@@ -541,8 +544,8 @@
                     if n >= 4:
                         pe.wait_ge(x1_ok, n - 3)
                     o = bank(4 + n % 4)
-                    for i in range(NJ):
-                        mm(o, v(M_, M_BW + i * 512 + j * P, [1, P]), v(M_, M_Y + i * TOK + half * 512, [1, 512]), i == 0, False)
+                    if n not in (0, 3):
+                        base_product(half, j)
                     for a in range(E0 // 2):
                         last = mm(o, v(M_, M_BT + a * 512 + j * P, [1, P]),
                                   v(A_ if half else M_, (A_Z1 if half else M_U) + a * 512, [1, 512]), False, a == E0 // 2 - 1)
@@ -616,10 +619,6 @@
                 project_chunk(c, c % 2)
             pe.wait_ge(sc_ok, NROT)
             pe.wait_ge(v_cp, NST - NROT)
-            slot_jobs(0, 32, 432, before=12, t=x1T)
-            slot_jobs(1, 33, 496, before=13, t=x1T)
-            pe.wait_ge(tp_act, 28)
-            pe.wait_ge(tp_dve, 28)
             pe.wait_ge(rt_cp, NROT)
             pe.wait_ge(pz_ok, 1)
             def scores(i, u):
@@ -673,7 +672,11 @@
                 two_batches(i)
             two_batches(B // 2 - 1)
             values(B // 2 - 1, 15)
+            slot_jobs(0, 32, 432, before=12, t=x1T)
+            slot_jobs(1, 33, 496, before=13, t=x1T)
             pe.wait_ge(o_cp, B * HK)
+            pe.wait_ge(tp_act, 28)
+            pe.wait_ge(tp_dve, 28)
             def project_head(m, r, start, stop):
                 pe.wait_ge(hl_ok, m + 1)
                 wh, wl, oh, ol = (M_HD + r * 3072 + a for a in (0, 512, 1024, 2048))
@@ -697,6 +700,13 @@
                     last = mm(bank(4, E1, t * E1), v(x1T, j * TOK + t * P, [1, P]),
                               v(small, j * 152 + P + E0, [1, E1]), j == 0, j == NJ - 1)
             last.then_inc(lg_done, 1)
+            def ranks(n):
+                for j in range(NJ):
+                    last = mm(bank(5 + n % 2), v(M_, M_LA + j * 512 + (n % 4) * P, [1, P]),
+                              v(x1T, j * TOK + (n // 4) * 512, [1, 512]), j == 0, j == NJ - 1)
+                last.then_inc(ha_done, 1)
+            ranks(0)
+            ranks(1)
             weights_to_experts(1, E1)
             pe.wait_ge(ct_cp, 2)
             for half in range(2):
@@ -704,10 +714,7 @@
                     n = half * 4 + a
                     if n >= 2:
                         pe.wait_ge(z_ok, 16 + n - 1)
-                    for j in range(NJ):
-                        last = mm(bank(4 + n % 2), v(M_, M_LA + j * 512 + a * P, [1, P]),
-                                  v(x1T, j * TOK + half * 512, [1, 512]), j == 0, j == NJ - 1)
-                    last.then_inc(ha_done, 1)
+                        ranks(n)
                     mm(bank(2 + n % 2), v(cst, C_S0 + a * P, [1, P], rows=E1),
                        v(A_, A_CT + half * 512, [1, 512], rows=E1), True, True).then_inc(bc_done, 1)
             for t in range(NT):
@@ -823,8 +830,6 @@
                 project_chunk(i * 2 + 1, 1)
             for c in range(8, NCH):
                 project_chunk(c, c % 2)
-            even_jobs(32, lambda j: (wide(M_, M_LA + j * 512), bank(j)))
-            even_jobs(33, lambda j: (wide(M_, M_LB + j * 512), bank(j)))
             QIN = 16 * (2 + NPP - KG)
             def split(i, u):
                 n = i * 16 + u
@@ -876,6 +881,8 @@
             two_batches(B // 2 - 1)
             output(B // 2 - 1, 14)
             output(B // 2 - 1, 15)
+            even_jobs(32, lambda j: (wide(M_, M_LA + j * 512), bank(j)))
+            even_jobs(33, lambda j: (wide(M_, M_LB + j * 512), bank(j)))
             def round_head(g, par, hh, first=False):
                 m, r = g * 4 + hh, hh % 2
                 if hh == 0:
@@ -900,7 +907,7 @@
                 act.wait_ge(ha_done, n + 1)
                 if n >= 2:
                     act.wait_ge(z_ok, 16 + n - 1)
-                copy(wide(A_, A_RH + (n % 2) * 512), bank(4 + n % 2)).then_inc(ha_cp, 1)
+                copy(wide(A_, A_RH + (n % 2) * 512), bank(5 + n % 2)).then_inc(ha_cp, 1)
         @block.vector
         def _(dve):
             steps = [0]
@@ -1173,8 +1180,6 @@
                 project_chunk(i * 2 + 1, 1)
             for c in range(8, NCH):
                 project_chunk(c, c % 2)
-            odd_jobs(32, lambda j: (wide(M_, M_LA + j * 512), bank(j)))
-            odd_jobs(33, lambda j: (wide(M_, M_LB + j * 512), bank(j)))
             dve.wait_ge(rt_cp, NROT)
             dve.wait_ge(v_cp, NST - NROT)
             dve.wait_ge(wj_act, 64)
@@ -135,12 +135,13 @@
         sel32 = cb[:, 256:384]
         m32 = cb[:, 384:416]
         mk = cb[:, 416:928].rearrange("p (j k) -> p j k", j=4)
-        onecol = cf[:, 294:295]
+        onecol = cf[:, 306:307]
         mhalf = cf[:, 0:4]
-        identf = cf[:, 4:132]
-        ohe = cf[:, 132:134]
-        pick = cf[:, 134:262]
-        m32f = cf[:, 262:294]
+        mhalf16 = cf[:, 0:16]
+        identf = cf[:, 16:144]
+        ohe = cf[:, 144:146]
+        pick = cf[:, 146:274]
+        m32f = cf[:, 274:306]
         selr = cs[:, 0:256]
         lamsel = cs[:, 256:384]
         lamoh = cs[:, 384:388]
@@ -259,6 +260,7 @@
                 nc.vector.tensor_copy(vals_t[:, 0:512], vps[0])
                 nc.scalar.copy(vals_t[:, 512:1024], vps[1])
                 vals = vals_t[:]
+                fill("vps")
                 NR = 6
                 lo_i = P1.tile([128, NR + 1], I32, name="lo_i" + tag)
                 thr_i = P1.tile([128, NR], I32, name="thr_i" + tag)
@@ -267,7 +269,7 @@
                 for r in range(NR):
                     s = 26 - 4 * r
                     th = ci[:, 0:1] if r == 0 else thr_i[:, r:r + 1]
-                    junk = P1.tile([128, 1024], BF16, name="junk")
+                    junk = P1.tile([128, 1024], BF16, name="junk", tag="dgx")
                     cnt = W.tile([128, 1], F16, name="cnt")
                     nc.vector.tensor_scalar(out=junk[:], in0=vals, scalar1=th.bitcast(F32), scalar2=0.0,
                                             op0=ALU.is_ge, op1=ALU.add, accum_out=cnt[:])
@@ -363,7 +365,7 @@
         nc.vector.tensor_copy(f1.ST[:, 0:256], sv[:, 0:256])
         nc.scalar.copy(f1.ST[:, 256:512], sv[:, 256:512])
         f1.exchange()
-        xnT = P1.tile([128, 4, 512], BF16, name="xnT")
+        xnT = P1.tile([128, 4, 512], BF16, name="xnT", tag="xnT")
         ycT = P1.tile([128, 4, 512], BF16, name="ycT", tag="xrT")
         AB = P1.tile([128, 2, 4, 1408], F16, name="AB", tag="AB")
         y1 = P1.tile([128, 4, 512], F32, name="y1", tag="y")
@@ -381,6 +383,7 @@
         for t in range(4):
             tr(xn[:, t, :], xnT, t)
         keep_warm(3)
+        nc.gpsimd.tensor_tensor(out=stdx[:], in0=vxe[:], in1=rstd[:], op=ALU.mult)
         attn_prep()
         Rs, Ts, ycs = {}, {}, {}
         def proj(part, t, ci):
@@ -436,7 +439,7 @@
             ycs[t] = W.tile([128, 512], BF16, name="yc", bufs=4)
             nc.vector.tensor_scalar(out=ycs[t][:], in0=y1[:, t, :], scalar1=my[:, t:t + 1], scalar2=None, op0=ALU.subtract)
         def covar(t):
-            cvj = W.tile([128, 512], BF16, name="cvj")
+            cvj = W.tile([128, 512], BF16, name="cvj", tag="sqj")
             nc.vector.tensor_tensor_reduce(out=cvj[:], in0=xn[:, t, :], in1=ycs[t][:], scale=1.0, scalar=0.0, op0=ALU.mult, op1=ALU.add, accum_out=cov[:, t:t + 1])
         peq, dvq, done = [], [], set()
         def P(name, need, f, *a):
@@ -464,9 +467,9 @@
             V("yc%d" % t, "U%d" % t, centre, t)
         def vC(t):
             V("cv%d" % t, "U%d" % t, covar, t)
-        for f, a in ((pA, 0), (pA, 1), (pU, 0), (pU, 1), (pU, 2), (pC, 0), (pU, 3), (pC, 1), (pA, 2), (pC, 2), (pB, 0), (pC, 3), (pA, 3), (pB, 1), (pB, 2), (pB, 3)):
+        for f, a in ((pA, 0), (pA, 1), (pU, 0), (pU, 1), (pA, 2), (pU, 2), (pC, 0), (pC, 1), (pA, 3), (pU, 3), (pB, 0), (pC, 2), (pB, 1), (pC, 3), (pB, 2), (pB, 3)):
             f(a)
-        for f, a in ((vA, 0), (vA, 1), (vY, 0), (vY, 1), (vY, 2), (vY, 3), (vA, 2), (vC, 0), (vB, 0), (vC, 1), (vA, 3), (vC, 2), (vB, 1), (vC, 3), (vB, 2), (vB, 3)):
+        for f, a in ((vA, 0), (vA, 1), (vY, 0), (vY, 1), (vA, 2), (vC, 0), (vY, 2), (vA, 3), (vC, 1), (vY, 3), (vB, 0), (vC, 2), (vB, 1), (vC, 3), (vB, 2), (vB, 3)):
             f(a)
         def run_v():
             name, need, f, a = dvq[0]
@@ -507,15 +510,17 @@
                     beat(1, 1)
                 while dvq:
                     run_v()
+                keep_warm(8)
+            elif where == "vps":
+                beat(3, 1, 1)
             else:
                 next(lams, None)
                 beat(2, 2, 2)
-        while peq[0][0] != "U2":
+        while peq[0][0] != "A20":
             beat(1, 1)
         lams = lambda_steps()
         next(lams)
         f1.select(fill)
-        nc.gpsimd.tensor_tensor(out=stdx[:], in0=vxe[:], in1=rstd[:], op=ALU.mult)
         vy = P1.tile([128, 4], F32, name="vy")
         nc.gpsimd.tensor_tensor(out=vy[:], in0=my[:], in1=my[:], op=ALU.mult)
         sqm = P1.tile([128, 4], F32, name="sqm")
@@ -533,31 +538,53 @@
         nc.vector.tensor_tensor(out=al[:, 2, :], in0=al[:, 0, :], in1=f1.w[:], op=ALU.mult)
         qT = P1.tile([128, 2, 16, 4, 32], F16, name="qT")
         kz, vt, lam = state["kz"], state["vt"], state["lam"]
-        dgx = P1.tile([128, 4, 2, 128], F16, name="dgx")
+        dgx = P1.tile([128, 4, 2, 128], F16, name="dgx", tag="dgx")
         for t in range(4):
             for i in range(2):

══════════════════════════════

> Aim of the exercise
Give the total number of lines in the entries that contain the word "last", with no other words.

> Exercise output
7